Une première petite chronique.
Depuis longtemps l'idée — la nécessité plutôt — d'en finir avec les belles architectures victorieuses, les solides métaphores, le confort du déjà connu, pour imaginer les conditions d'une musique sinon inimaginable, du moins, moins "calibrée".
Ce morceau représente la première pièce d'un cycle que je me refuse donc à planifier comme tel, tant le sujet est par ailleurs rétif aux outils de la raison.
Les larmes — en allemand : Tränen (NdE) nous concernent tous sans exception. Elles matérialisent l'expression de nombre de nos sentiments. Nous les produisons nous-mêmes, avec nos propres corps et elles nous déterminent dans notre fragilité, ou plus exactement dans ce que nous acceptons d'en montrer.
Il s'agira donc plutôt d'une chronique en forme de dérive, sans plan et sans fondations, mêlant distanciation poétique, observation presque physiologique, dialogues et même autobiographie.

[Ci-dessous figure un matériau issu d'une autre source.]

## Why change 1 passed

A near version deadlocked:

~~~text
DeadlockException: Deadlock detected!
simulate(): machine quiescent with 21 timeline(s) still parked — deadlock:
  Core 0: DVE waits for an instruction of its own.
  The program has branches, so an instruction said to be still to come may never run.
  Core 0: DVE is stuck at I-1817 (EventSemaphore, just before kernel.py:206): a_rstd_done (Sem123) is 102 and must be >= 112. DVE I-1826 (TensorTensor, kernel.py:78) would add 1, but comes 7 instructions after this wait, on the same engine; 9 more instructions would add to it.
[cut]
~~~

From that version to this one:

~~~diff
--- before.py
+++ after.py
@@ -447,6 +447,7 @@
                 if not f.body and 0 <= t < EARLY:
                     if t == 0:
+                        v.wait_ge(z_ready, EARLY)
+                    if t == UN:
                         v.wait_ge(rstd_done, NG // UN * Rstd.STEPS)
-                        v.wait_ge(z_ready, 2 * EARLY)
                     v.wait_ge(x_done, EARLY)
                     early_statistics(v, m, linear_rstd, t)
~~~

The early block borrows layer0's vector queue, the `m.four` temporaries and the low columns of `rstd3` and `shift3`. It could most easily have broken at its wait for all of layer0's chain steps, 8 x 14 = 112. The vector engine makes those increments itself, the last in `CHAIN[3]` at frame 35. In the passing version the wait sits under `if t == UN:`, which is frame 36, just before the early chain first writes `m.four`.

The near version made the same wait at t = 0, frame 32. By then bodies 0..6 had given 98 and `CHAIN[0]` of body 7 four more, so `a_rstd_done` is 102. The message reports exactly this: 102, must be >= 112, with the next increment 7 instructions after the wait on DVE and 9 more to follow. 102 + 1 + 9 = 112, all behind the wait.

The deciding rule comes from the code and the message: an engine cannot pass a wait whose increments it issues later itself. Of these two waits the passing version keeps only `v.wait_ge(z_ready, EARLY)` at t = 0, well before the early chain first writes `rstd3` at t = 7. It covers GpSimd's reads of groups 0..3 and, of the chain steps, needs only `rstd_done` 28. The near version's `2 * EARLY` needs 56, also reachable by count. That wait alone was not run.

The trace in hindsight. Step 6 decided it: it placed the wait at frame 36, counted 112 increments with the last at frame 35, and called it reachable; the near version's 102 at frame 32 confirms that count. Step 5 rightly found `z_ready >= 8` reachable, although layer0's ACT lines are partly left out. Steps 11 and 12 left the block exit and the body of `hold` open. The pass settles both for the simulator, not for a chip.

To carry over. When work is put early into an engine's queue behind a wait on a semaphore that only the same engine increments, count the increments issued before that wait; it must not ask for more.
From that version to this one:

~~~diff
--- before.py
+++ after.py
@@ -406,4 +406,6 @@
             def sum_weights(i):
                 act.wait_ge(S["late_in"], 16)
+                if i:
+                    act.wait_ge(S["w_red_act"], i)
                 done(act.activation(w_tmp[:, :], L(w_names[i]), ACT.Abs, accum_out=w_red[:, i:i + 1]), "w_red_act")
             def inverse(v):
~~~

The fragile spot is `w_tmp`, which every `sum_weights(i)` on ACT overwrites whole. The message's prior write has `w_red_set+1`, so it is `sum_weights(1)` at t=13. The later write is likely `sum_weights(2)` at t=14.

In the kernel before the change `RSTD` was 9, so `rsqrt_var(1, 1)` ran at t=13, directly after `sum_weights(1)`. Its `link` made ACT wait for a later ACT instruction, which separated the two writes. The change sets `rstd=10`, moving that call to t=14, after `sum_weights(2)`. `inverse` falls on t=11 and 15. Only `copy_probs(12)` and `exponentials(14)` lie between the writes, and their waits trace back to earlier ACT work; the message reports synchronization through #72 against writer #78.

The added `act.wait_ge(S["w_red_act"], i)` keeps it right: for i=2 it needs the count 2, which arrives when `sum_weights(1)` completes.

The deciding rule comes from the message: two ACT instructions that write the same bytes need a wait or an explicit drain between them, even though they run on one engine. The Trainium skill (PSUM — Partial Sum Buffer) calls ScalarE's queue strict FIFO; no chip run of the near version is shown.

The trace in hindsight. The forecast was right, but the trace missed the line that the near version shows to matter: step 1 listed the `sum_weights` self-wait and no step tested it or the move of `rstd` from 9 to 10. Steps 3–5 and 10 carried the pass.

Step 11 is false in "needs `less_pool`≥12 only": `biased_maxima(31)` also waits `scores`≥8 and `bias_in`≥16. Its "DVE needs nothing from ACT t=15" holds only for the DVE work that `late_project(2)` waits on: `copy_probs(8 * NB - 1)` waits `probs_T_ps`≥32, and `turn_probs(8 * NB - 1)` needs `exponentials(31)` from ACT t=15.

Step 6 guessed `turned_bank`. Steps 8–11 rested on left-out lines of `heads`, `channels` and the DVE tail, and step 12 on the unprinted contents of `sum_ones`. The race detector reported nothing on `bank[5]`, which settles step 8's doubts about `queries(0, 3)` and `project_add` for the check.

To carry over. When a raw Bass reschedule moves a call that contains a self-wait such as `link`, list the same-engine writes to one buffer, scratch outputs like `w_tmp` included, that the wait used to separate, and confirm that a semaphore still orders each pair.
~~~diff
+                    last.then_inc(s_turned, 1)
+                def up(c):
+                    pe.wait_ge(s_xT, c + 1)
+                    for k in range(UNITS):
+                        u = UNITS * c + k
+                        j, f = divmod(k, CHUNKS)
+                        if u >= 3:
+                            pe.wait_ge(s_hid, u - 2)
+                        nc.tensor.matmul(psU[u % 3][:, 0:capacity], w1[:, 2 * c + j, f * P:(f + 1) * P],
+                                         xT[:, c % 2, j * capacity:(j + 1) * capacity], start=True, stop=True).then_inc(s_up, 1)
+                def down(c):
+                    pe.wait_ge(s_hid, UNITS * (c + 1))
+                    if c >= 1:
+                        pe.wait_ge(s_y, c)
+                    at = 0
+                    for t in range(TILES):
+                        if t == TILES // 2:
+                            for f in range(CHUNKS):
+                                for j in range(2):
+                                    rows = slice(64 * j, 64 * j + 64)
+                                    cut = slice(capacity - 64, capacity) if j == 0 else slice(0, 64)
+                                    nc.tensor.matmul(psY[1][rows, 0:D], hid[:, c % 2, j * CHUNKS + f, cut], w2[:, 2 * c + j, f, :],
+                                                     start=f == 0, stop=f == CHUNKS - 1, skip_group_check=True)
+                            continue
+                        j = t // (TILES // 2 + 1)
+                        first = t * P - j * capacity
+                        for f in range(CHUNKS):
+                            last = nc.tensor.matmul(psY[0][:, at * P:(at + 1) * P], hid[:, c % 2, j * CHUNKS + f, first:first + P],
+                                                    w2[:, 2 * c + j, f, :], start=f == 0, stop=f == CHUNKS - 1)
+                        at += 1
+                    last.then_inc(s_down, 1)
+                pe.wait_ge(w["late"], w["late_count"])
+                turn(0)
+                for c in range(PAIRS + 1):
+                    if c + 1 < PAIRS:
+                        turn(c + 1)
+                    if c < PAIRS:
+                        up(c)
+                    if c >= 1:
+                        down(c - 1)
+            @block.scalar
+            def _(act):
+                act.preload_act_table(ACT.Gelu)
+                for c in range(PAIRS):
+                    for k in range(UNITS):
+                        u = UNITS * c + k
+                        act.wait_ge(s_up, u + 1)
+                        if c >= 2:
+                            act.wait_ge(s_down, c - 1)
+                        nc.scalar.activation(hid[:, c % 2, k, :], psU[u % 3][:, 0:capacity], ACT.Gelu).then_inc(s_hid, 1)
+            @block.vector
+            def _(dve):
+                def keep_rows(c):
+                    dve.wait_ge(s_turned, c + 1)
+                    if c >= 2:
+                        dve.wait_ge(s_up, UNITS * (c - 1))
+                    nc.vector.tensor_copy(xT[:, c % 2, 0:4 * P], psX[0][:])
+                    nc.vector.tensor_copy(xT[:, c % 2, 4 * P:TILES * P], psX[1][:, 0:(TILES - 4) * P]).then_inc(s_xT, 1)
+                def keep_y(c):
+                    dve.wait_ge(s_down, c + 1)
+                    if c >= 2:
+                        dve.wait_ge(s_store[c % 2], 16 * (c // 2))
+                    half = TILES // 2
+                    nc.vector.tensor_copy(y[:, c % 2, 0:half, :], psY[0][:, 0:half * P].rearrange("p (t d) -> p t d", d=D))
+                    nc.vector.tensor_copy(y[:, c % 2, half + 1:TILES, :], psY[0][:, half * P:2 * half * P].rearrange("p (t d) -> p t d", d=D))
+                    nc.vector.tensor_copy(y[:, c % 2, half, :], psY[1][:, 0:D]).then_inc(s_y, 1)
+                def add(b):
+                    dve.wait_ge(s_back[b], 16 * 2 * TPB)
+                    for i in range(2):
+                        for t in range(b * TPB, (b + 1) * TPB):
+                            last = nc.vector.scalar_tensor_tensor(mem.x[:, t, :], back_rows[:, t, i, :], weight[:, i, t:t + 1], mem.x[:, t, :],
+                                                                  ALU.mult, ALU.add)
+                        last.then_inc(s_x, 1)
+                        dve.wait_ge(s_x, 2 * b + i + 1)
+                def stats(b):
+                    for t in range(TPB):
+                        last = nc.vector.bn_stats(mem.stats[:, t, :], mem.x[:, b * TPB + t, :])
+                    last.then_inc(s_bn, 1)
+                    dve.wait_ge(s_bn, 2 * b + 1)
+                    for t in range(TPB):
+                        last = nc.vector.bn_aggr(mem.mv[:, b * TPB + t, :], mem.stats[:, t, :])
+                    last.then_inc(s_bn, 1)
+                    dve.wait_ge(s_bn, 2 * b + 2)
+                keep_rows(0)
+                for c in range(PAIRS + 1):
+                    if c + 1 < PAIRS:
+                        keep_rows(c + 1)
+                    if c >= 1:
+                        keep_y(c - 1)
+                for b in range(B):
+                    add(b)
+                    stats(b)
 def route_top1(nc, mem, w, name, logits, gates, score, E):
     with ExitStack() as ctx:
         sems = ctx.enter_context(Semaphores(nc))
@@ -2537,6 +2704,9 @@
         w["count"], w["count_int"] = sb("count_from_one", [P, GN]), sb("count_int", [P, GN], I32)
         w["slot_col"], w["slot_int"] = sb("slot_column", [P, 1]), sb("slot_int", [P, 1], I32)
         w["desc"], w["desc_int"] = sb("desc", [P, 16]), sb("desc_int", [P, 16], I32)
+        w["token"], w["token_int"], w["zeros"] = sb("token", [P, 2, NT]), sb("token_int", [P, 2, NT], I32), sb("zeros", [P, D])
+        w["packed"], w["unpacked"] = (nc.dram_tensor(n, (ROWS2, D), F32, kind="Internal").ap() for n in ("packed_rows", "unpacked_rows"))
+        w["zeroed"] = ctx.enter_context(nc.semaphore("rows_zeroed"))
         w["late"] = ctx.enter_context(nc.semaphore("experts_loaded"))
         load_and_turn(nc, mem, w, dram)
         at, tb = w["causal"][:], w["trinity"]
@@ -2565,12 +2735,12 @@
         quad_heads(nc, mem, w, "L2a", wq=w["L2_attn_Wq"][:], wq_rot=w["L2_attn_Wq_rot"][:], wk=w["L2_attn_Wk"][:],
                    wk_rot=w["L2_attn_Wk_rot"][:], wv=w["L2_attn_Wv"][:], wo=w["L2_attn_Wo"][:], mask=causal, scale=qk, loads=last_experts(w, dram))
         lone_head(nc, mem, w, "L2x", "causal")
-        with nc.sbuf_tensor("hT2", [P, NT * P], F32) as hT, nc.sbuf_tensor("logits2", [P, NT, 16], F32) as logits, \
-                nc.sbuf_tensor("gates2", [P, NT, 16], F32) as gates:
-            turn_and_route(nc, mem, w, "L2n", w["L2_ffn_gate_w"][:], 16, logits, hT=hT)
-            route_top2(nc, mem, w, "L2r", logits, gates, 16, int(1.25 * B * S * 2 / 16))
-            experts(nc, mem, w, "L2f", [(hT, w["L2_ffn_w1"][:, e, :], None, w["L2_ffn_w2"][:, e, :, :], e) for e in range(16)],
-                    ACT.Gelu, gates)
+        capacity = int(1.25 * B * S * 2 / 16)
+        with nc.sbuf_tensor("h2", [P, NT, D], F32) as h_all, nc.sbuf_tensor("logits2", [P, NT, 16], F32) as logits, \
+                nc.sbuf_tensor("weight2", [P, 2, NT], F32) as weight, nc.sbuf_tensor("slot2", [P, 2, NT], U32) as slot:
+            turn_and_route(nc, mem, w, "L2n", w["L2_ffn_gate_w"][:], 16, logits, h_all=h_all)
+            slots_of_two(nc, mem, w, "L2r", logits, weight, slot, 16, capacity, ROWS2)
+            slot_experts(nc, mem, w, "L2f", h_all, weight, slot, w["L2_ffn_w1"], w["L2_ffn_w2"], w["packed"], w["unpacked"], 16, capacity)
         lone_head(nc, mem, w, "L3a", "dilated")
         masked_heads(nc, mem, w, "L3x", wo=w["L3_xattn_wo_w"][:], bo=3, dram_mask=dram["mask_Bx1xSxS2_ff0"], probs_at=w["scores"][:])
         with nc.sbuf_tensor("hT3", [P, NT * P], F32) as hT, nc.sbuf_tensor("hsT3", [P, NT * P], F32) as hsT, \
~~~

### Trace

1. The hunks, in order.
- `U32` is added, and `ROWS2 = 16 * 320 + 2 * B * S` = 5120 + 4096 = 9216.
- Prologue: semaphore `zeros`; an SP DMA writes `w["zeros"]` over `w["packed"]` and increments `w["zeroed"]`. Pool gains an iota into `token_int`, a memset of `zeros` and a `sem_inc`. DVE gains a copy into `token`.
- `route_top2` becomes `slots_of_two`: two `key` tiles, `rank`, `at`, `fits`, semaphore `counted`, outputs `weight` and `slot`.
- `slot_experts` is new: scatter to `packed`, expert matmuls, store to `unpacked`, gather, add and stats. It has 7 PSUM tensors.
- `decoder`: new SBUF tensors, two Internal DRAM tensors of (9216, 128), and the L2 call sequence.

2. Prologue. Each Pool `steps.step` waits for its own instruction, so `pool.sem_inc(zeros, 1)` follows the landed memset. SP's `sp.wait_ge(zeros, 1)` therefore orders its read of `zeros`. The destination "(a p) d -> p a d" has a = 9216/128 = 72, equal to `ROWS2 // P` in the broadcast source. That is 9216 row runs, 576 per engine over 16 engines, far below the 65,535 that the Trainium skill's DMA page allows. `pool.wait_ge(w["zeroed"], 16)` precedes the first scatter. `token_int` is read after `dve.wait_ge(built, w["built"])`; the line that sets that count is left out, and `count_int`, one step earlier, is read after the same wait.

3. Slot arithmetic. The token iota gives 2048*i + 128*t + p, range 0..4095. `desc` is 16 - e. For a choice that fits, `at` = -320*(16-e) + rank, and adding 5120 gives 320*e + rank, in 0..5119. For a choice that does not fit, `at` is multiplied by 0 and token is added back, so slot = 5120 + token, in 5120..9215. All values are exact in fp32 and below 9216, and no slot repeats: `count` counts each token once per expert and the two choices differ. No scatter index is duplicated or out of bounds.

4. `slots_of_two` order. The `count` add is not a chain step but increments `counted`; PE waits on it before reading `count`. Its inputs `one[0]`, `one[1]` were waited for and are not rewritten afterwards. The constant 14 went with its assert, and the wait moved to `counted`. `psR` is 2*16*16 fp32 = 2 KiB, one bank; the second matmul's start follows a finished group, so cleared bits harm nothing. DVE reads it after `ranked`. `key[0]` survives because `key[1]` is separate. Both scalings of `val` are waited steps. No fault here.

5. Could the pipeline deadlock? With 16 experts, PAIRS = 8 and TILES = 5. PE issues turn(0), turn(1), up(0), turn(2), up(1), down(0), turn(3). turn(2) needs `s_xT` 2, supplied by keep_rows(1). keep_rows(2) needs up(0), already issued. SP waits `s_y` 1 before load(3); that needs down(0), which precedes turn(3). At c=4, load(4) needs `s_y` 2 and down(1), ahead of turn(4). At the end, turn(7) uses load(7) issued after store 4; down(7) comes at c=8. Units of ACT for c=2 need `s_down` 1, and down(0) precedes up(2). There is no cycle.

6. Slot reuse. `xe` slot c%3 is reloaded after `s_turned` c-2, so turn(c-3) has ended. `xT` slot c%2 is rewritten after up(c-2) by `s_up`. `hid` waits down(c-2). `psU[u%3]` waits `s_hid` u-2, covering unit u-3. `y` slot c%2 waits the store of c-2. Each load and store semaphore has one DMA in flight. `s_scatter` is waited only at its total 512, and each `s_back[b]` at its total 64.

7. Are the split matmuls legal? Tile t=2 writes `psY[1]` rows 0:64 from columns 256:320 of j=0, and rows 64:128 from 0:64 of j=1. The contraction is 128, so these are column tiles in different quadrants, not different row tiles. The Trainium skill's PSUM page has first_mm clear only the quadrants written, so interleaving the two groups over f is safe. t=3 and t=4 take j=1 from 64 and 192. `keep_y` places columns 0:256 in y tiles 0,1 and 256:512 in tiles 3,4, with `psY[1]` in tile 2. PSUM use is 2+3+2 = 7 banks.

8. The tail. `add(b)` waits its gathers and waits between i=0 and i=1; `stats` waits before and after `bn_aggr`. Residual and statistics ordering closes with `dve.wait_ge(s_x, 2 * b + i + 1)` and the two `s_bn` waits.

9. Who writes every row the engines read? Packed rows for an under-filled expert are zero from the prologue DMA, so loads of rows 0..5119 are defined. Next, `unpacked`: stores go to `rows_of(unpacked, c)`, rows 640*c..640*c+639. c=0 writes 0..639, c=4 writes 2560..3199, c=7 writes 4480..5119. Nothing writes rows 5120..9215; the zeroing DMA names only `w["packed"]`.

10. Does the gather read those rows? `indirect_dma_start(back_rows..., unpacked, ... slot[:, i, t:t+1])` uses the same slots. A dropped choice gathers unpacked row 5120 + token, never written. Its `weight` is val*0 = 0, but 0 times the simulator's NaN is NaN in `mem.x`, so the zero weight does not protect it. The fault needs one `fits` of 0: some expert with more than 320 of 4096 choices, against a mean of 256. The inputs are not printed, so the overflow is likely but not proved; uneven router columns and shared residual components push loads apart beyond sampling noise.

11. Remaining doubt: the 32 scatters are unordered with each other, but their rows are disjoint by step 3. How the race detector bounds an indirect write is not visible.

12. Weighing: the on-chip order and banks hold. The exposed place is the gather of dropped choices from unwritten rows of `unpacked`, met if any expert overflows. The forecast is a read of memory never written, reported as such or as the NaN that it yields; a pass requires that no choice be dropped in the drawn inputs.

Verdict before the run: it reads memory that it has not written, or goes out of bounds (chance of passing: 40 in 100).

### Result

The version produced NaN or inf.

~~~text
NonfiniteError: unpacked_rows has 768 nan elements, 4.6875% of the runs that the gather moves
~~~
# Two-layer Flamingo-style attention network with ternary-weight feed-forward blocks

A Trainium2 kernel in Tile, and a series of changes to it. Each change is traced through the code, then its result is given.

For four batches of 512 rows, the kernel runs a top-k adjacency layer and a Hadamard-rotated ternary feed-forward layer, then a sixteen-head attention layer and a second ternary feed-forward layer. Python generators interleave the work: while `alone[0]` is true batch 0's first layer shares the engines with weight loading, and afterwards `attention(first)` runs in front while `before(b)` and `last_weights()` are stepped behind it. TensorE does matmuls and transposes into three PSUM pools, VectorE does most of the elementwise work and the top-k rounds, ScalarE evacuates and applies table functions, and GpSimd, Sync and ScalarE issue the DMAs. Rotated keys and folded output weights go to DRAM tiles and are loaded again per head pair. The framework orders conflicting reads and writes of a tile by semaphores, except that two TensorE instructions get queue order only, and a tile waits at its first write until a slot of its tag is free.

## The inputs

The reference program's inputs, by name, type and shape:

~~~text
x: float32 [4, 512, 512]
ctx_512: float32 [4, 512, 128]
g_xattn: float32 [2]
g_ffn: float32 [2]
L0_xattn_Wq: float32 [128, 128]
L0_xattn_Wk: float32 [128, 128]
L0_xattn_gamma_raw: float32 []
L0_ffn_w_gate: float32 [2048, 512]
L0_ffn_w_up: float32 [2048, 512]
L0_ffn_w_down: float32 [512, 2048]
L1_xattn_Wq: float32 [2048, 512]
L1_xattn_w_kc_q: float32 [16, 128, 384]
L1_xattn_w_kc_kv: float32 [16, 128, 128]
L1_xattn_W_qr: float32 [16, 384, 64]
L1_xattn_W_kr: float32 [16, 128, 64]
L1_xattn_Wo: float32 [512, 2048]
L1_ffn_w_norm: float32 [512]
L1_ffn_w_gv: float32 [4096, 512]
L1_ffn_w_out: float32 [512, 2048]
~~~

On me dira qu'il est étrange pour un compositeur mâle (ou supposé tel) de se pencher ainsi sur un sujet si traditionnellement féminin. On m'a appris tout petit qu'un homme ne pleure pas — une faille de plus dans mon éducation : je pleure très facilement et pour toutes sortes de raisons.
Difficulté de rester dans le sujet, et de ne pas glisser vers ses conséquences : ne pas parler de pleureuses, donc, mais songer à des "larmes professionnelles" — et surtout ne pas s'appesantir sur les larmes de tristesse : je leur préfère celles produites par le rire, ou celles, fluides entre toutes, émanant de la joie de retrouver enfin un être cher.
Le chant — en allemand : Gesang (NdE) promis par le dernier élément du titre est un chant "en négatif". Il m'est personnellement très difficile, très périlleux de parler en pleurant. Les larmes sont plus fortes que le discours et imposent leur propre rythme à la voix. Le parler devient alors, à travers les larmes, un chant étrange, involontaire : le timbre de la voix se modifie, son souffle se dévoile sous un jour inhabituellement sensuel, la scansion du verbe est comme conditionnée par le mètre des larmes, faisant intervenir de courts silences, le discours lui-même se prête plus volontiers à des redites, comme des refrains compulsifs.
Il s'agirait donc d'une musique purement mélodique, dont la ligne n'existerait en tant que telle qu'à travers une collection de brisures, de trous d'air, de vexations — une musique dépourvue de masque.